[Task input]
··········

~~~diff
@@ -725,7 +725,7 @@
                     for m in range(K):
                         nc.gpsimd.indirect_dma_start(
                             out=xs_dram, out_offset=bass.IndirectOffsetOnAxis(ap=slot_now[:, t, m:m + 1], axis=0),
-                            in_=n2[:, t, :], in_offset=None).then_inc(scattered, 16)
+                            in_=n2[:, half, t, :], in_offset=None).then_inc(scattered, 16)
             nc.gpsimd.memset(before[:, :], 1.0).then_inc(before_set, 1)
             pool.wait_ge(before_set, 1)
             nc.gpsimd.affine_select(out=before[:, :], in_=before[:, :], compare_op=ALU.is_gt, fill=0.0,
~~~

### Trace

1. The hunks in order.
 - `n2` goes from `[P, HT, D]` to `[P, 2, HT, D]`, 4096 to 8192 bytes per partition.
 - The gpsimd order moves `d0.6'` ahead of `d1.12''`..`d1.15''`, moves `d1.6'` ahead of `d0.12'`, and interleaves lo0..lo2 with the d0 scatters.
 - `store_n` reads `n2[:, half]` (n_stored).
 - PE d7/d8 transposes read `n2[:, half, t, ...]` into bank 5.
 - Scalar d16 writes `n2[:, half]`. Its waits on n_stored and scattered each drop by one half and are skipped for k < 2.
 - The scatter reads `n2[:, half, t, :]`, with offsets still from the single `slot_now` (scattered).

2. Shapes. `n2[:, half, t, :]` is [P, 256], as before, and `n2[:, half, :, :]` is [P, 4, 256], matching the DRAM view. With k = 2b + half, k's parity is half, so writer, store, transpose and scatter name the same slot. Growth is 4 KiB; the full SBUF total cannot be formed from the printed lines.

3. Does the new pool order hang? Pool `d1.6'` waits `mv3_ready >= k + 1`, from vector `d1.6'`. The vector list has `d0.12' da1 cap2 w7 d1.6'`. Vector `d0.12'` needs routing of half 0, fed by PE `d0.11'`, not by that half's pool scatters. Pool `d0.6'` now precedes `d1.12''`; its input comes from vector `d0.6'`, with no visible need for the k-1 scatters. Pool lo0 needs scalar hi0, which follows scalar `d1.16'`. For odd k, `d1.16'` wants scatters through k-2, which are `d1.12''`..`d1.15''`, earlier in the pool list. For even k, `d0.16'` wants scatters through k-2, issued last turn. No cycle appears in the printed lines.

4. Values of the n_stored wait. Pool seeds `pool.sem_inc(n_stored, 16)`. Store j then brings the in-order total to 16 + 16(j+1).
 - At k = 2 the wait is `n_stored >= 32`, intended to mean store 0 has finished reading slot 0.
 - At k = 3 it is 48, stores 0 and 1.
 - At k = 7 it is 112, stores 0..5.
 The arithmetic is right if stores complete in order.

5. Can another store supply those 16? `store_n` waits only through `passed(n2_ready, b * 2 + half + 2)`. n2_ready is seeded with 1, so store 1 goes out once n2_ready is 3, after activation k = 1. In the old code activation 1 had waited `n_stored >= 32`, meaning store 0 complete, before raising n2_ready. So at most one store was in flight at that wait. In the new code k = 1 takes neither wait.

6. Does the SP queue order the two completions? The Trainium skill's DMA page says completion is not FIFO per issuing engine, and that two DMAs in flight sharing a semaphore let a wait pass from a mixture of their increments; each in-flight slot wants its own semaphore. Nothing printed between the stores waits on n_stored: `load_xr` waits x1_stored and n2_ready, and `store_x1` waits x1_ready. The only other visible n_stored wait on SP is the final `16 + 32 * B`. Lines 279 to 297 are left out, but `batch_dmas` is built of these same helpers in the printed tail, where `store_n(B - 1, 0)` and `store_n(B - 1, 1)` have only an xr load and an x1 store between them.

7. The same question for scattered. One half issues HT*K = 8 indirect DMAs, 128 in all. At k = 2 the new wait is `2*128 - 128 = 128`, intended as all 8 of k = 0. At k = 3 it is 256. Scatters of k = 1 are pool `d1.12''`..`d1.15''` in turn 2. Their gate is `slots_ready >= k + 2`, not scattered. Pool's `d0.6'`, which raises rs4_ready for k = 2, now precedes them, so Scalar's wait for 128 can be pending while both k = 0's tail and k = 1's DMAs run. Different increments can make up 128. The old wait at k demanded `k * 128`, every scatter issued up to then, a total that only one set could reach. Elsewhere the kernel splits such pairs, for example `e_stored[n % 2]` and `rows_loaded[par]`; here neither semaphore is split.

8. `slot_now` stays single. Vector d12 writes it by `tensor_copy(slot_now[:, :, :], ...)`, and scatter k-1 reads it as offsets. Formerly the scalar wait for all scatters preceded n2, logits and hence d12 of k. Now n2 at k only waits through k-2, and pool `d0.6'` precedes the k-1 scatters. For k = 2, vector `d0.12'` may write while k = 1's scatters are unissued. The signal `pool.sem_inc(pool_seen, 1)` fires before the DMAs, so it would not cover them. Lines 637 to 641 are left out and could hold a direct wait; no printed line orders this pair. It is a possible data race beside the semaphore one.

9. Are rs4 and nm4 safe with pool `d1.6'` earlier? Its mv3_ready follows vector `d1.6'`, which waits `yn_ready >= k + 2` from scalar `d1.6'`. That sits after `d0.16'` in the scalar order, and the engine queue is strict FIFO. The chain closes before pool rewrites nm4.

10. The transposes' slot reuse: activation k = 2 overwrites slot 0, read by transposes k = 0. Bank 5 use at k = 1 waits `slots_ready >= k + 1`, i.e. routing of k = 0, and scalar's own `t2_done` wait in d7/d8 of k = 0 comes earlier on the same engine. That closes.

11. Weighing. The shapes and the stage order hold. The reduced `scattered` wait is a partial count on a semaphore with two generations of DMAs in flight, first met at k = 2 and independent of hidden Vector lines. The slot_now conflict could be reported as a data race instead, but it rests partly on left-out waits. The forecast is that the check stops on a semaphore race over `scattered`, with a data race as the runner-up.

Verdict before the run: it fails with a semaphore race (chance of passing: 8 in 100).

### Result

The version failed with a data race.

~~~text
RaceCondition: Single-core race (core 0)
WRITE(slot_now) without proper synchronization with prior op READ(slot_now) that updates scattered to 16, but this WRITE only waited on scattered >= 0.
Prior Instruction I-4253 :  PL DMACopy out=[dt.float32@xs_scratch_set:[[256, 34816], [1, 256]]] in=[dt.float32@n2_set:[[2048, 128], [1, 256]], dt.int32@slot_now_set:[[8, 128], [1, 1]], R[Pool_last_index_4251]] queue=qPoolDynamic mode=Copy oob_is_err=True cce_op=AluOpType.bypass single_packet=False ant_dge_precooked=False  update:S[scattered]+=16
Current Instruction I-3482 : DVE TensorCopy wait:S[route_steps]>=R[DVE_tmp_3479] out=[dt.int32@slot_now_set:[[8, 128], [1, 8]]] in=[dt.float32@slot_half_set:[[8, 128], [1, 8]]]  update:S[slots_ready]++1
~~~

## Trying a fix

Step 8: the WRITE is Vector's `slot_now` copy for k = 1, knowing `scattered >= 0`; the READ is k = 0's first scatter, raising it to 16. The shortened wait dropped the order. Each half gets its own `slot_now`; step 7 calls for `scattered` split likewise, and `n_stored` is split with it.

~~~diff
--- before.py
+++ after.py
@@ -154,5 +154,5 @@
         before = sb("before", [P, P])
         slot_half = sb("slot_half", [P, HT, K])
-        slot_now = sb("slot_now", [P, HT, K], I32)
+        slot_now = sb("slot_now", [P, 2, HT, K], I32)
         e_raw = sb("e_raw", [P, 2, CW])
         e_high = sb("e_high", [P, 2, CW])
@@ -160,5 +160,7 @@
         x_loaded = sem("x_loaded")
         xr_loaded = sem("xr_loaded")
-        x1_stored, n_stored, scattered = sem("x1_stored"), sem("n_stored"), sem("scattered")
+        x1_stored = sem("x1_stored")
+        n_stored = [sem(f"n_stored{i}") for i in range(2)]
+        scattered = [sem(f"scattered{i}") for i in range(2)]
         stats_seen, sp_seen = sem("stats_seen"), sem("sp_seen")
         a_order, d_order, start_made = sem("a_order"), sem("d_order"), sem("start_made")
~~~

··········

[Exercise directions]
For the records given here, say how many lines hold the string "transposes", with no further words.

[Answer box]
2